Although such systems are employed, they require relatively expensive and special purpose integrated circuitry as line drivers to provide the necessary power level at the transmitting end and similarly receivers with special synchronizing means at the receiving end. In such digital systems it is, of course, important to continuously monitor the transmission of the digital information to ensure error free detection with necessary correction where required. Such systems have generally been limited to transmission of data information at a rate of 50,000 bits per second to minimize the difiiculty of monitoring the data transmission, although the digital bits can be readily generated and transmitted at rates of the order of 500,000 to 10,000,000 bits per second, the system is extremely dependent on clock pulses synchronized at the transmitting and receiving ends of the transmission system. Some transmission systems include means to detect an error in a message with a resulting retransmission of total data. The retransmission, however, results in a delay of the transmission of subsequent information until the first has been checked with loss in overall operating system speed. Other detection systems include continuously scanning similar samples to permit the making of a weighted decision regarding the validity of the information based on a number of similar samples which are checked or analyzed to ensure the validity of transmission.

Where the transmission rate is in excess of 50,000 bits per second, the monitoring systems are extremely dependent upon proper clock synchronization at the transmitting and receiving end of the systems. Although the prior art has suggested use of digital information with internal clock data, the systems are generally difficult to operatively control and, of course, the loss of a clock pulse can result in the loss of data. Further, the system requires relatively expensive circuitry to provide completely satisfactory operation.
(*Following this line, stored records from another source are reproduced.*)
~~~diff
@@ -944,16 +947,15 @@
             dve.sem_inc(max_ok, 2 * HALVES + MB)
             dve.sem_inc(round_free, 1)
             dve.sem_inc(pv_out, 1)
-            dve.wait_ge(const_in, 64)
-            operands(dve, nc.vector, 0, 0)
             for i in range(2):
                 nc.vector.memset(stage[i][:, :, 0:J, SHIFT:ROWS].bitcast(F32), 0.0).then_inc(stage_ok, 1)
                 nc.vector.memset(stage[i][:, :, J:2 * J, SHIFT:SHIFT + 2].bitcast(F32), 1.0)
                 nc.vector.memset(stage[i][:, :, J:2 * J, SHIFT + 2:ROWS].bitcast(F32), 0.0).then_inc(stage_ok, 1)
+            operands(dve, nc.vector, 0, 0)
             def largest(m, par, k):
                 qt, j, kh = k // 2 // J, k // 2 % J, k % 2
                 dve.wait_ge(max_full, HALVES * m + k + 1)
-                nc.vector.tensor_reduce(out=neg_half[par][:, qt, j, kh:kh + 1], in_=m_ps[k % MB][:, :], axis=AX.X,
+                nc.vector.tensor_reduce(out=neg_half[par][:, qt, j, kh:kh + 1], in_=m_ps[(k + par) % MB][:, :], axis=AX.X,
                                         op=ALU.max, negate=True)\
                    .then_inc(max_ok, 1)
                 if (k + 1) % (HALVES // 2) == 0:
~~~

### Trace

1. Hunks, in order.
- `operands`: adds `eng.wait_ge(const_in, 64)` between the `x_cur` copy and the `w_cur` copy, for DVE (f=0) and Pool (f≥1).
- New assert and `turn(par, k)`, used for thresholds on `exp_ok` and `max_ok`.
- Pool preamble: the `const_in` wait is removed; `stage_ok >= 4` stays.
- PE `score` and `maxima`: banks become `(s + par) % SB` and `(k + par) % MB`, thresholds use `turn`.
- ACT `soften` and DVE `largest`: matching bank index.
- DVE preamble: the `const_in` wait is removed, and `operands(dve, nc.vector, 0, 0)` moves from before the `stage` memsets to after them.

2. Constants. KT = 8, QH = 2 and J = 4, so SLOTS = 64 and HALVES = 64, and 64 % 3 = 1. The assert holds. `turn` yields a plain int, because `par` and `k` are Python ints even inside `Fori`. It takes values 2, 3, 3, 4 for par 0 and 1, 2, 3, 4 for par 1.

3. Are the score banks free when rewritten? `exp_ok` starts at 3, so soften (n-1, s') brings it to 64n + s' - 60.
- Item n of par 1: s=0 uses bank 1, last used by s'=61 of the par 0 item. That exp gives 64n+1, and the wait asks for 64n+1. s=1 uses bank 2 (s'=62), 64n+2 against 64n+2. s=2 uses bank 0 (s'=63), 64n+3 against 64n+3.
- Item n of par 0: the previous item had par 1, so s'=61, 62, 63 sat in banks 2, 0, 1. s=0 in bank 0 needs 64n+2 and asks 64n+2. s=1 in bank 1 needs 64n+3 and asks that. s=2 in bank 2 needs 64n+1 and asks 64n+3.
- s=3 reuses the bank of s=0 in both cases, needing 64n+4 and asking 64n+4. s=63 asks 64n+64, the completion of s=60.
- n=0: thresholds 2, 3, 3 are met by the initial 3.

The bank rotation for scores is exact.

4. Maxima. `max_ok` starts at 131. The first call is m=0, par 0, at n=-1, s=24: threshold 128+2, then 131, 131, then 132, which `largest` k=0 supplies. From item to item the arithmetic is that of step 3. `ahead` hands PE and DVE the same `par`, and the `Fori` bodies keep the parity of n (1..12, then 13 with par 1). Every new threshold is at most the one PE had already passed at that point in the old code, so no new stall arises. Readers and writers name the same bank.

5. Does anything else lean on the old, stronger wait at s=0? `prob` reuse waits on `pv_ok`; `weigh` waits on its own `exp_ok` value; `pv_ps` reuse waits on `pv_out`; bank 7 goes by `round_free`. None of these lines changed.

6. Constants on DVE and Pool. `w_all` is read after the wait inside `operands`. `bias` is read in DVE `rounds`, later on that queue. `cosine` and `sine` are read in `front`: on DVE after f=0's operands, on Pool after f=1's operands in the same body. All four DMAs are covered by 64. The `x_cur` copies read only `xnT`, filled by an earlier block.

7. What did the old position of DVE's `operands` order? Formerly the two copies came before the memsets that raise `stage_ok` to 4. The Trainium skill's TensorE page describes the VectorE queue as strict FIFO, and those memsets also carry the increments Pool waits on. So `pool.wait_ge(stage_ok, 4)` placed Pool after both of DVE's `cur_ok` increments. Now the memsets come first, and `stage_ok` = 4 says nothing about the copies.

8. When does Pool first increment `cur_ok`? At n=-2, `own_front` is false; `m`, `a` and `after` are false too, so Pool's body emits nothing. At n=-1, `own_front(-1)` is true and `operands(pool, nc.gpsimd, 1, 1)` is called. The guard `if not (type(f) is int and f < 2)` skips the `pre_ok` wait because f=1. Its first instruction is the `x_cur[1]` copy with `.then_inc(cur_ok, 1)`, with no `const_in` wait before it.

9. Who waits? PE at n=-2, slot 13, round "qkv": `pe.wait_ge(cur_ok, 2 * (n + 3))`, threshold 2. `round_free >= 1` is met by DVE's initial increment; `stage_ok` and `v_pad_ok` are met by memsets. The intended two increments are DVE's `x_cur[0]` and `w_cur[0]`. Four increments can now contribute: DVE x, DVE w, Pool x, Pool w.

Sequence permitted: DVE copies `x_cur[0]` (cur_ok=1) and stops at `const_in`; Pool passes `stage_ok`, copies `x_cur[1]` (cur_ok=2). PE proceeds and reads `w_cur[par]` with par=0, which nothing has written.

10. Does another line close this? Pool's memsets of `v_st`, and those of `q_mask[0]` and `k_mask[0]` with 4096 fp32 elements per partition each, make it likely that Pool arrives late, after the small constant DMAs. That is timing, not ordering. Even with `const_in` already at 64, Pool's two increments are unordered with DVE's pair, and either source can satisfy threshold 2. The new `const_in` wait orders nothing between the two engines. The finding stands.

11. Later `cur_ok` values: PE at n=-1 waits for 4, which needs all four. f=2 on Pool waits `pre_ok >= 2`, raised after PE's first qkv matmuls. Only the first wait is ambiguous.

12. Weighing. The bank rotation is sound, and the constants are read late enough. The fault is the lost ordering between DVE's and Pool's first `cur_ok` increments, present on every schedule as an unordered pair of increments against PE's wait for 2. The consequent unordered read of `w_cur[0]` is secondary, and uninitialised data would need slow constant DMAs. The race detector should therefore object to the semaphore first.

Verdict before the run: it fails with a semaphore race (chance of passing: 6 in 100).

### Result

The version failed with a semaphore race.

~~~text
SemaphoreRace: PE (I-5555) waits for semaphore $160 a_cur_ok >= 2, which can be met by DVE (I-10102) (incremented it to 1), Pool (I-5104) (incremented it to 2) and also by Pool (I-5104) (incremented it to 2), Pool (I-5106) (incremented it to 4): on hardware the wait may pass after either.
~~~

The digital transmission art includes a need for a reliable, self-generating clock means for digital data and particularly such a means which may also generate related timing and control pulses to ensure reliable and continuous transmission of data.

SUMMARY OF THE PRESENT INVENTION The present invention is therefore particularly directed to a bi-polar transmitted data signal with a special recovery means for ensuring reliable recovery of the digital data information and particularly the selfgenerating of clock and related signals to properly analyze and validate each data bit and properly retransmit the data.
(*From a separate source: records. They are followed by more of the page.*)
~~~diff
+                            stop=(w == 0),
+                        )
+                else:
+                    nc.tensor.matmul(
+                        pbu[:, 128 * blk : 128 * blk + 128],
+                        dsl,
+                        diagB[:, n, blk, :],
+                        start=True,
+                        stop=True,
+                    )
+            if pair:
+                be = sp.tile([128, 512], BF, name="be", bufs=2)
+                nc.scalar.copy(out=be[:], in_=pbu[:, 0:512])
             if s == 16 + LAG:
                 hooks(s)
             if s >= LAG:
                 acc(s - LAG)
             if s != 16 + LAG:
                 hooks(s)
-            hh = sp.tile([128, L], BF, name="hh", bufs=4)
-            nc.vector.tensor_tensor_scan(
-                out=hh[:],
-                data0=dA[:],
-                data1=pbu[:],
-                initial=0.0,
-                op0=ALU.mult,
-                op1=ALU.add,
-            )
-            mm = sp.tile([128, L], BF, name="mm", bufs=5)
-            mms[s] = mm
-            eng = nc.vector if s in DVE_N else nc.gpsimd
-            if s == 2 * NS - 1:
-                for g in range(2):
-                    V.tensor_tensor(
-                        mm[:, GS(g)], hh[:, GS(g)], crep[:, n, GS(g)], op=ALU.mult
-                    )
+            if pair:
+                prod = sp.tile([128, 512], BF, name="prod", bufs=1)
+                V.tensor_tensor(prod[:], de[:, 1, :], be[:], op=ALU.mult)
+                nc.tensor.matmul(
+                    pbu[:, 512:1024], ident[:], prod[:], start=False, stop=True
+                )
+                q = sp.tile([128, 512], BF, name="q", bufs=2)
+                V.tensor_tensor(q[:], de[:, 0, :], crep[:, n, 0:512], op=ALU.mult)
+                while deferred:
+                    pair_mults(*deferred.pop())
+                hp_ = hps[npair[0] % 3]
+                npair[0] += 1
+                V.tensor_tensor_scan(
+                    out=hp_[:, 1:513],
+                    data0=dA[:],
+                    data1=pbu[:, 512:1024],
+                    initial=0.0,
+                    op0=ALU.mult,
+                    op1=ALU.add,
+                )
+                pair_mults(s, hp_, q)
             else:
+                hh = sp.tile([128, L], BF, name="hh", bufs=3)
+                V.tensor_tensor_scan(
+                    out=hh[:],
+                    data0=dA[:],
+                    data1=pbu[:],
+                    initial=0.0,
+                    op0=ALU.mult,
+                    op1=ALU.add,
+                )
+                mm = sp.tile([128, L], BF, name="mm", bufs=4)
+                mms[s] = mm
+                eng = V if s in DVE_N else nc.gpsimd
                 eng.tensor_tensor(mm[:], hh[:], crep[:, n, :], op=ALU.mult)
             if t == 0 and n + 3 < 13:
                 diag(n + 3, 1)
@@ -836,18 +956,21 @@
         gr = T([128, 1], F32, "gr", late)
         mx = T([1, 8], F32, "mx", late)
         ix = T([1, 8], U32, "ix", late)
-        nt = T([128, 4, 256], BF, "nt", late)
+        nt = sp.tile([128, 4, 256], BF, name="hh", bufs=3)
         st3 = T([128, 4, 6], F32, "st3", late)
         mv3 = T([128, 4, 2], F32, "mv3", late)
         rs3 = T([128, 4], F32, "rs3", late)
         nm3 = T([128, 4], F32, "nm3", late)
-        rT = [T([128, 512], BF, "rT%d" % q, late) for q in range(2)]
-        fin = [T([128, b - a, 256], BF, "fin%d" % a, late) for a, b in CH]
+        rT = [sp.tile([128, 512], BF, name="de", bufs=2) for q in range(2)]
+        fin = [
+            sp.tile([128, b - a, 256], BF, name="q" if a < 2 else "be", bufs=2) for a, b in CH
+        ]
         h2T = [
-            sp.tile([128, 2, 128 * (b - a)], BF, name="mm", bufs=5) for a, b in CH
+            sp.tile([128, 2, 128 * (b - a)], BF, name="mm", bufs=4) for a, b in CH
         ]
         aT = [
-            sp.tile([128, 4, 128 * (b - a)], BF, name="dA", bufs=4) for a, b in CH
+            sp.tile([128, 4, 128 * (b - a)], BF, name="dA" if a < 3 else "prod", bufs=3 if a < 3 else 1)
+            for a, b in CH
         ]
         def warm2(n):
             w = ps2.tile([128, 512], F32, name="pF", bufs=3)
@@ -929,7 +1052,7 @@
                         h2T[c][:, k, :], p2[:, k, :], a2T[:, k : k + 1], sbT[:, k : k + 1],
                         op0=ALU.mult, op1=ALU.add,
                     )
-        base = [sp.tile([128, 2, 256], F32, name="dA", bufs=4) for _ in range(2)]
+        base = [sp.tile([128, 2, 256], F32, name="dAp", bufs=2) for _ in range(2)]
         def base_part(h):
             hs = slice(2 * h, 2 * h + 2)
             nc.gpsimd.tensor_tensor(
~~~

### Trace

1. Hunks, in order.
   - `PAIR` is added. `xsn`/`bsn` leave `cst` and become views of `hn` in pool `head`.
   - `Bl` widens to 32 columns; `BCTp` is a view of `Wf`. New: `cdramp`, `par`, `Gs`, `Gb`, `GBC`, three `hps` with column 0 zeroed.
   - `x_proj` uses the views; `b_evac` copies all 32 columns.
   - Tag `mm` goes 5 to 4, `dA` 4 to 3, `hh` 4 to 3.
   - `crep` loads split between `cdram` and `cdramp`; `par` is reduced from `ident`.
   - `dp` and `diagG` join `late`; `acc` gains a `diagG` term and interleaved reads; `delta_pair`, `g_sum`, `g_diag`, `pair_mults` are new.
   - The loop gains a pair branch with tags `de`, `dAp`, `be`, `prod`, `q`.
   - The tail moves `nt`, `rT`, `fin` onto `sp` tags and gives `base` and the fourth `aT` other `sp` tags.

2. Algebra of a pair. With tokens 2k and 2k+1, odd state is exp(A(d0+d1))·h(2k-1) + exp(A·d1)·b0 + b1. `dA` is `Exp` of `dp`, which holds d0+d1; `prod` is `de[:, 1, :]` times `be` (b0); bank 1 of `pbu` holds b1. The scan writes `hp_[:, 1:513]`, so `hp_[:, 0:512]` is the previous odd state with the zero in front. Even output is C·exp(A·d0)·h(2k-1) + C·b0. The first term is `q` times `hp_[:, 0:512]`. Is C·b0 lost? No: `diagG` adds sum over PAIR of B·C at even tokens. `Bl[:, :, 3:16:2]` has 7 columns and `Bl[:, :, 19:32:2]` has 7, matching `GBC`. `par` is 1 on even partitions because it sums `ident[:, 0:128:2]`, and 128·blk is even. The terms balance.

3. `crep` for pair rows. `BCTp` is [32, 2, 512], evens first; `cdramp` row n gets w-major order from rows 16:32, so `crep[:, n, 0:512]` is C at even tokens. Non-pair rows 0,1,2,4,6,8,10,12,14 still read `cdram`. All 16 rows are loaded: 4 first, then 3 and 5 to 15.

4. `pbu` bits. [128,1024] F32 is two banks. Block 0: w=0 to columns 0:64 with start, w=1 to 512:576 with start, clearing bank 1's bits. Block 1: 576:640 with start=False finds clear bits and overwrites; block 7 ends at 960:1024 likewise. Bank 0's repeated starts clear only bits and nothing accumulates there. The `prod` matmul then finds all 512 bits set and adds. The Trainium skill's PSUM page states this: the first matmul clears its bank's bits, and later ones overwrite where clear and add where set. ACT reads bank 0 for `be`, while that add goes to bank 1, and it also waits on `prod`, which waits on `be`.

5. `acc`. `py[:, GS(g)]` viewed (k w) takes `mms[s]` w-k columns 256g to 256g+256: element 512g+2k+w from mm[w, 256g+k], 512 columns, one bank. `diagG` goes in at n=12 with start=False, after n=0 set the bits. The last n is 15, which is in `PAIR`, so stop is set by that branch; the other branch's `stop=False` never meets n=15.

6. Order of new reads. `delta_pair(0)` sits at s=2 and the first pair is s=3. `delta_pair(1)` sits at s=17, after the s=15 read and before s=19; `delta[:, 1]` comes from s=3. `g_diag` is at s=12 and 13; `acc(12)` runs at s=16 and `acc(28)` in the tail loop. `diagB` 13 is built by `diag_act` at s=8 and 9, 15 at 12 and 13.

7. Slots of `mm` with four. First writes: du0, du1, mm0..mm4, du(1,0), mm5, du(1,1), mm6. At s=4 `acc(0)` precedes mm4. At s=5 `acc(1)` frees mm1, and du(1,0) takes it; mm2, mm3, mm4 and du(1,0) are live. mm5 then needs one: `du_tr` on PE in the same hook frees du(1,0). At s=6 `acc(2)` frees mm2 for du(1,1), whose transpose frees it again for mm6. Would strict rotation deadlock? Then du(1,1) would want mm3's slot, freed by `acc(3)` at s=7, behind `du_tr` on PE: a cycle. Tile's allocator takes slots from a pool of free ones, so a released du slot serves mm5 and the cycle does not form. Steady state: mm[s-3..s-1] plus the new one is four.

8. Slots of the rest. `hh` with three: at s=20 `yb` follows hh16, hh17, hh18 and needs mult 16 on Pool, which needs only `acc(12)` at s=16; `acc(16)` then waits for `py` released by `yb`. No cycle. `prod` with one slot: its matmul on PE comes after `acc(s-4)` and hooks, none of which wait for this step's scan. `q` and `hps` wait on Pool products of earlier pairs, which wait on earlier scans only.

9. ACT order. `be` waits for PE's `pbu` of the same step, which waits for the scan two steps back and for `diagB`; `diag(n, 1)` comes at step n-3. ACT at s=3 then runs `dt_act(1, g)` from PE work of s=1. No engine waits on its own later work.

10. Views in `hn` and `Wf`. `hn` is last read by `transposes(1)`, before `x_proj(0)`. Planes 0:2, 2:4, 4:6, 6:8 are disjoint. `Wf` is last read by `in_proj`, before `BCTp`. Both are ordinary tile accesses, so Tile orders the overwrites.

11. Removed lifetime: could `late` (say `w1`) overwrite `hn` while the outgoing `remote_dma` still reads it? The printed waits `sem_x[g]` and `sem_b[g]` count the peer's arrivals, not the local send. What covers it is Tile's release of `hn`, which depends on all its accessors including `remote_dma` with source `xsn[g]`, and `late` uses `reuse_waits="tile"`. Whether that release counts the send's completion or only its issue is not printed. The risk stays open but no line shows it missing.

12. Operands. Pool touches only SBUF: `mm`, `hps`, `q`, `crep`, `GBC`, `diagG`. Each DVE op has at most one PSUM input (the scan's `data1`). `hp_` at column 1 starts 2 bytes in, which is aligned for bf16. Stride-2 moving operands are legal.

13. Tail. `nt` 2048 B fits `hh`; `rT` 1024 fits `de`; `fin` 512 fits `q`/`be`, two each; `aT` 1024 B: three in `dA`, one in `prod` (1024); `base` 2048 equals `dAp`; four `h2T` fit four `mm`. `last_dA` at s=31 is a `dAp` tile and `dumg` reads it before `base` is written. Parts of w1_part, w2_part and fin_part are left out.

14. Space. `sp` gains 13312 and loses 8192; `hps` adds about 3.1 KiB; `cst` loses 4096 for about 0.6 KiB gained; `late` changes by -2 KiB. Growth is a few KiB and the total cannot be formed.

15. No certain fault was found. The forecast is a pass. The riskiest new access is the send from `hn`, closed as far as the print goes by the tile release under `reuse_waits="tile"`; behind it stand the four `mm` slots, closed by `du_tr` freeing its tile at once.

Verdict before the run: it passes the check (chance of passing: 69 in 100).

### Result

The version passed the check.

Generally, in accordance with the present invention, each bi-polar pulse signal has a corresponding nominal time period or interval and defines a message logic bit. Each bit is divided into a plurality of three successive intervals. During each of the first two periods, the one polarity pulse signal occurs on one line of the transmission cable, followed by an opposite polarity pulse. For example, in a practical system the pulse signals may include a total time of two microseconds per data bit with the initial polarity pulse being generated with fivetenths of a microsecond interval followed by a similar opposite polarity pulse, followed by a quiet period of approximately one-half the bit period. The information is transmitted over the transmission lines as succeeding adjacent bits as a series of bi-polar signals separated by short quiet periods between the second polarity pulse and the generation of the subsequent initial pulse. Each pulse is detected and a relatively square wave signal generated by a suitable logic threshold detector. The leading edge of the pulse is employed to fire a timing pulse generating means such as a one-shot retriggerable unit to generate a timing pulse defined as a pre-clock pulse of approximately one-half period of the first interval. The trailing edge of the preclock pulse, in turn, fires a longer timed pulse generating means such as a retriggerable one-shot unit having a timing period equal to approximately one-half the total time of the bit period. The output of this second timing circuit provides the clock signal associated with the data. The output of the clock pulse means is in a particularly novel and optimum construction also connected to the preclock pulse generating means and to the receiver to positively inhibit further signal formation by these latter two elements. Thus, it positively prevents the receipt of the second pulse of the bi-polar signal, thereby eliminating the necessity of waiting for the transmission of such pulse. It also inhibits the recognition of signals on the received lines during which period erroneous noise or other erroneous information may appear on the line and tend to cause malfunctioning.

In the present invention, the clock pulses derived from the polarity pulse continue to operate the system for proper transmission of the successive bits of a message frame as long as at least one pulse per time period is generated. Thus, both of the bi-polar portions of the pulse are effective to provide a pulse source for generating of the necessary clock signal as well as the other related signals, to ensure the continued transfer of successive bits in each frame.

If the second pulse of the bi-polar signal is lost for any reason such as noise, there is no affect on the system as this pulse is not employed in the normal transmission, based on the first pulse convention. If the first pulse of the bi-polar signal, however, is lost, the received data may be in error. However, the processing circuitry as shown in the previously identified Buchanan et al application or system may include a parity check on the received data which would indicate such failure.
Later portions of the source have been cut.